Ну, пусть себе идёт, думаем.

На пятый день говорит: «Пришло судно, недалеко, вот только что его не видать, что-то такое мешает». Пошли опять на мысок, даже старик и тот поплёлся. Ничего с мыска не видно, ни одного паруска нигде на горизонте, но зато плавучие льды подошли ближе, и мы увидали несколько лёжек моржей. Страсть заговорила, мы бросились домой, наскоро снарядились в путь, отвалили, поставили паруса и побежали за пролив к дальнему мысу.

Обогнули Митюшев мыс, зашли в Серебряную, видим – точно, моржи – и направились в их сторону на льды. Только что начали огибать последний островок, видим – из-за него мачта показалась, смотрим, немного погодя и судно показалось, норвежское, паруса зарифлены, недалеко лодочка в стороне плывёт... Глазам не верим... Никогда не запомнят самоеды, чтобы в такую пору норвежцы приходили к берегам Новой Земли. Едем к судну, нас заметили, на судне засуетились, высыпали на палубу, подъезжаем, причаливаем, нам подают трап. Зашли на палубу, поздоровались и спрашиваем: откуда это они взялись так рано?

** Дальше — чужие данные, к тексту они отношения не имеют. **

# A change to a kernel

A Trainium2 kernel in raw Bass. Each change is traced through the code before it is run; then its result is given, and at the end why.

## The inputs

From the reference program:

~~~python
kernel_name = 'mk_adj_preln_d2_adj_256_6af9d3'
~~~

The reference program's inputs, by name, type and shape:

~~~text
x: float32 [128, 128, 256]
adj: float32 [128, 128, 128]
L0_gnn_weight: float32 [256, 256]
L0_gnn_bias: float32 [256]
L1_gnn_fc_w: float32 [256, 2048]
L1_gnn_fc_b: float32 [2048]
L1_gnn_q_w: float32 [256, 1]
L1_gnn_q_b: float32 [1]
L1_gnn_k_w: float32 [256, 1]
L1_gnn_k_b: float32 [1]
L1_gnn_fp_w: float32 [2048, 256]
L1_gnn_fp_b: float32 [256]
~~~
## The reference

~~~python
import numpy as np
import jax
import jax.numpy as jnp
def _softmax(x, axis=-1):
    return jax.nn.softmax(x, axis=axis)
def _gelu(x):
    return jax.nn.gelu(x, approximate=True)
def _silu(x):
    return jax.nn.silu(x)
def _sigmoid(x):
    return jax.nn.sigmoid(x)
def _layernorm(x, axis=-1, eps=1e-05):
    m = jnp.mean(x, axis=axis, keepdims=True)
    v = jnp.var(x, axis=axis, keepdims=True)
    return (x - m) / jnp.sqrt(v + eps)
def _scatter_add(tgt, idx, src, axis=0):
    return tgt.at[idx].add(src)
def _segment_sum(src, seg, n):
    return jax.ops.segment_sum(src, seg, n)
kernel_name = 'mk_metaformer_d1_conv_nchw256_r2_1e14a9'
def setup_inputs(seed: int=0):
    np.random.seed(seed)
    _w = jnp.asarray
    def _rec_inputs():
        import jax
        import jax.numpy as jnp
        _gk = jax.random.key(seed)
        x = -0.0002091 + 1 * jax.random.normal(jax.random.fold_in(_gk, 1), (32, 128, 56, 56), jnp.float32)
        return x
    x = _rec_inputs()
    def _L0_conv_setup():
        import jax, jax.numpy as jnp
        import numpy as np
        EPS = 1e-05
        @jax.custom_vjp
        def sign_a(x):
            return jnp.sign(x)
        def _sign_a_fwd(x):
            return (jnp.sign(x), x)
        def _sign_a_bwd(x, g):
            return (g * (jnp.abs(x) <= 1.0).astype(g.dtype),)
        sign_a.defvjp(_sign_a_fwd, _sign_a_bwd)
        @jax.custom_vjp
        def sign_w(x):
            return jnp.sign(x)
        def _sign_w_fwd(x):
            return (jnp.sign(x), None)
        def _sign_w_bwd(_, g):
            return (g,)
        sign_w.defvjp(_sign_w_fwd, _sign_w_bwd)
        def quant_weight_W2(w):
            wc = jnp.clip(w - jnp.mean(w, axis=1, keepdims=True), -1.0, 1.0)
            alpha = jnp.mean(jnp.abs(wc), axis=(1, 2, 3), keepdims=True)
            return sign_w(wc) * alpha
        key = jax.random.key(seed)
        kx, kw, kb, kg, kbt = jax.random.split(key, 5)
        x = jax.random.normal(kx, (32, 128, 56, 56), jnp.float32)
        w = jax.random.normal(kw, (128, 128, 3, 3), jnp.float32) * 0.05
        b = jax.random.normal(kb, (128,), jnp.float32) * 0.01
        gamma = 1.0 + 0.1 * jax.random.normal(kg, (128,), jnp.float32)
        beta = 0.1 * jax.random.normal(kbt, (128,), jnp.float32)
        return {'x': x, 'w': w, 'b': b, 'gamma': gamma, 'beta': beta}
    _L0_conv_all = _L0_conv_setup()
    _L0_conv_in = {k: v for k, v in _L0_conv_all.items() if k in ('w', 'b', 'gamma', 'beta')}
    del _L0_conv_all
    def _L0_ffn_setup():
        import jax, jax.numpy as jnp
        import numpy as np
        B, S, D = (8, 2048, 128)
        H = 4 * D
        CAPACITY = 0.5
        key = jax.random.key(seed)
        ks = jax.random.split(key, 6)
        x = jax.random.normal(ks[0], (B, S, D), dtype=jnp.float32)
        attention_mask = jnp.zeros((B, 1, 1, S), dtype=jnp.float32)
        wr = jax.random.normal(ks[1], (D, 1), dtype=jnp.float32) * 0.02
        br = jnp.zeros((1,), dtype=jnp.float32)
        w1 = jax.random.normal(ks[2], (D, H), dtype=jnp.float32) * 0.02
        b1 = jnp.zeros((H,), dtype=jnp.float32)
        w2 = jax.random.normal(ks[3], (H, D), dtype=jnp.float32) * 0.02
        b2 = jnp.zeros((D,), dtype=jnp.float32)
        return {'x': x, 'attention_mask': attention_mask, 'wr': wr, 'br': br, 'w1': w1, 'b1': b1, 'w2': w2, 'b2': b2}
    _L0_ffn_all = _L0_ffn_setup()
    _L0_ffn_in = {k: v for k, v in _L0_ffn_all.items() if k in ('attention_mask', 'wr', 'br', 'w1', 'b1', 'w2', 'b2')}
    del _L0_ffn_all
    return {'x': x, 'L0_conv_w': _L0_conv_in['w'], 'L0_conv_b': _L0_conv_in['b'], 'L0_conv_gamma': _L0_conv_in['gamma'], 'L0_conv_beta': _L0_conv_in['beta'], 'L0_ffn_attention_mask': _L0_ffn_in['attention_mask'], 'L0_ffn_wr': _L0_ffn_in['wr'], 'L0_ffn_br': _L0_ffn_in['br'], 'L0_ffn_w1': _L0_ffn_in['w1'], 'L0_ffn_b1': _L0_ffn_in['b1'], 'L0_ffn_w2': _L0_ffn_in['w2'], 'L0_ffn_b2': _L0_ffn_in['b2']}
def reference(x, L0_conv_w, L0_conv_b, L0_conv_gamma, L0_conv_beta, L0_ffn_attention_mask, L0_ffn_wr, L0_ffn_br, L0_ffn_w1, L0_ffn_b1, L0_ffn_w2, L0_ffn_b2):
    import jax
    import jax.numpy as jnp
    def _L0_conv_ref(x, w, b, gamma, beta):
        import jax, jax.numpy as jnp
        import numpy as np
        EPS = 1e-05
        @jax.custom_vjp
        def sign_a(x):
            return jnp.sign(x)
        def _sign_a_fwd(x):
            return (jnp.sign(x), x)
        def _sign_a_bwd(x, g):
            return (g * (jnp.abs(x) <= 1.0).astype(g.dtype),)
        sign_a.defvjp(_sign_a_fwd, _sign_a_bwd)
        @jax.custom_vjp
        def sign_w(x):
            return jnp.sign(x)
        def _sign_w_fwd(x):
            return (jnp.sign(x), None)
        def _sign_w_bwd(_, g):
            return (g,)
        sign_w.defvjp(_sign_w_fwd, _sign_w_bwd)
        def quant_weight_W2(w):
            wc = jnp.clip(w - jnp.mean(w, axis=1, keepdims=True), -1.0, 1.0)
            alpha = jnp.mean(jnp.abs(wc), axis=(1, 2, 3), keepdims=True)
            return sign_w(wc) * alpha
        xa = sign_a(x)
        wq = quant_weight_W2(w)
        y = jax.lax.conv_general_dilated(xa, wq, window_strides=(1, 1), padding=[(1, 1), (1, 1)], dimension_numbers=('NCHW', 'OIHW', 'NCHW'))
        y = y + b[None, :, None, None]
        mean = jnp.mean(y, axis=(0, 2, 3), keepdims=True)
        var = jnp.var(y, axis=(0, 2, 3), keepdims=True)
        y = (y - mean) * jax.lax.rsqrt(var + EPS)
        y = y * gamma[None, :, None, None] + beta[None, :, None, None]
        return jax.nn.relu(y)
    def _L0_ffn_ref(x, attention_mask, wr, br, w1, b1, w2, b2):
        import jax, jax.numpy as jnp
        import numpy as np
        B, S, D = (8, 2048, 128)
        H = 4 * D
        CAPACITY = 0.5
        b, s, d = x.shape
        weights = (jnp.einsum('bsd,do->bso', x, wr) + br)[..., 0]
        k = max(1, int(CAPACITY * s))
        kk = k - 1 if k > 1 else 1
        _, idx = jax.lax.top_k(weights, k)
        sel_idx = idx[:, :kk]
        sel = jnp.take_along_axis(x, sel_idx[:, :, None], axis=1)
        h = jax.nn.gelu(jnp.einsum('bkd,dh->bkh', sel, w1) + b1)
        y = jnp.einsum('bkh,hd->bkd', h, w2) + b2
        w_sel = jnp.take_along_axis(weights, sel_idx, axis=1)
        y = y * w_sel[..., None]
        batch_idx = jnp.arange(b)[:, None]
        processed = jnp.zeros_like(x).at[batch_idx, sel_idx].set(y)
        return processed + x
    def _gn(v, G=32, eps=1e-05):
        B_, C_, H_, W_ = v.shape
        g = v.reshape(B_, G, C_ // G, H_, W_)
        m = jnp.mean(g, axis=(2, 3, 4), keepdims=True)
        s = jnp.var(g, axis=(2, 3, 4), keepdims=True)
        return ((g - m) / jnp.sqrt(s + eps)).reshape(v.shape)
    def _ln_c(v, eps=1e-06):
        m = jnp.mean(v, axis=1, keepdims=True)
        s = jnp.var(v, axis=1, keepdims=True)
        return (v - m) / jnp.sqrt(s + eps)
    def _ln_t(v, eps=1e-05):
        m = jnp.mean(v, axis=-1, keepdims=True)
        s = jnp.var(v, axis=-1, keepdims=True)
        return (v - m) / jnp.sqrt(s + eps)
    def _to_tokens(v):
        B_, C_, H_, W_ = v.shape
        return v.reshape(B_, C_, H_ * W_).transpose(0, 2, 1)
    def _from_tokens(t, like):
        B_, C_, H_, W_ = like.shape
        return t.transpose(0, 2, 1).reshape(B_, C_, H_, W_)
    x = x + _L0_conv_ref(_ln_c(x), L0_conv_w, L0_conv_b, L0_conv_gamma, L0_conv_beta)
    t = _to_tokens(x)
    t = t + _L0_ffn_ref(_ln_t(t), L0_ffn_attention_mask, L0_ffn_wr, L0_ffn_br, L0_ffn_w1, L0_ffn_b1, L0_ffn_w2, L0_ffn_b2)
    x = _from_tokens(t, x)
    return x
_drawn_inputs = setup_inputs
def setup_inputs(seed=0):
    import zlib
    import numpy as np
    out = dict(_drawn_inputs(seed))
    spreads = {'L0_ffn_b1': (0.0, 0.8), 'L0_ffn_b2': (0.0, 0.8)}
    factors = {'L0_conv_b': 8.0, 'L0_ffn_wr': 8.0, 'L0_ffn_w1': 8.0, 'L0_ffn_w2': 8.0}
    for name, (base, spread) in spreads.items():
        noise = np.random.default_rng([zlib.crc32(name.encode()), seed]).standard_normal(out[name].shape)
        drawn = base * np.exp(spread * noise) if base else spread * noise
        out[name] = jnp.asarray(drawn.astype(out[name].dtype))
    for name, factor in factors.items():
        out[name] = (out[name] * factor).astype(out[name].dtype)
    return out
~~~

«Из Тромсе», – говорят. Самоеды стали спрашивать про войну; они очень боятся такого случая, думая, что они останутся на этом острове без провизии и, главное, без пороха и свинца. Норвежцы, подделываясь под русский язык, им говорят:

«Война нет, русский царь большой, англичанка маленькой... какой война...». Приглашают в каюту, угощают нас кофе, ромом, показывают ружья; я добираюсь, к удивлению кормщика, до его корабельного дневника, где он записывает ход судна и барометр, начинаю записывать последние числа и становлюсь в тупик. Старуха права. Шесть дней ровно тому назад судно в первый раз подошло к берегу Новой Земли под 75 градусов широты, затем всё время потихоньку шло, лавируя в нашу сторону, и вчера вечером зашло за этот островок, встретило моржей на льдах и стало на якорь, убрав паруса, чтобы отохотиться.

Вот почему мы его и не видали сегодня, когда старуха сказала, что оно недалеко, вот-вот только что не видно.

Мы возвратились в чум. Вечером чум был навеселе, распивали две бутылки крепкого отвратительного рома, который достался в подарок от норвежцев; старуха, обнявшись со стариком, напевала какую-то грустную песню и целовала его, не забывая и свой портрет за подушкой, и только её черный лукавый глаз, встречаясь со мной, как словно говорил, что она больше меня видит в огне, чем я во всех своих книгах... К книгам моим «весёлая бабушка» имела какой-то суеверный страх, особенно к одной толстой. Когда я, бывало, вечером достаю её из чемодана и подсаживаюсь с ней к огню (это была Библия, из которой я часто рассказывал самоедам), то бабушка просто не сводила с неё глаз. Однажды даже она меня спросила: «Кто это мог написать такую книгу, что всё в ней есть?» Я ей ответил, что её написали такие люди, которым тоже было кое-что открыто из чудес природы. Она проникнулась к ней таким чувством, что стала ею ещё больше интересоваться, и слушала мои рассказы, как никто другой... Мы очень были дружны со старухой, но всё-таки она мне так и не рассказала всего, что я хотел. Мне казалось, что она многое и не могла передать, хотя я знал, что она была не особенно довольна, когда я брался за дневник и записывал, по временам посматривая на неё, то, что она говорила.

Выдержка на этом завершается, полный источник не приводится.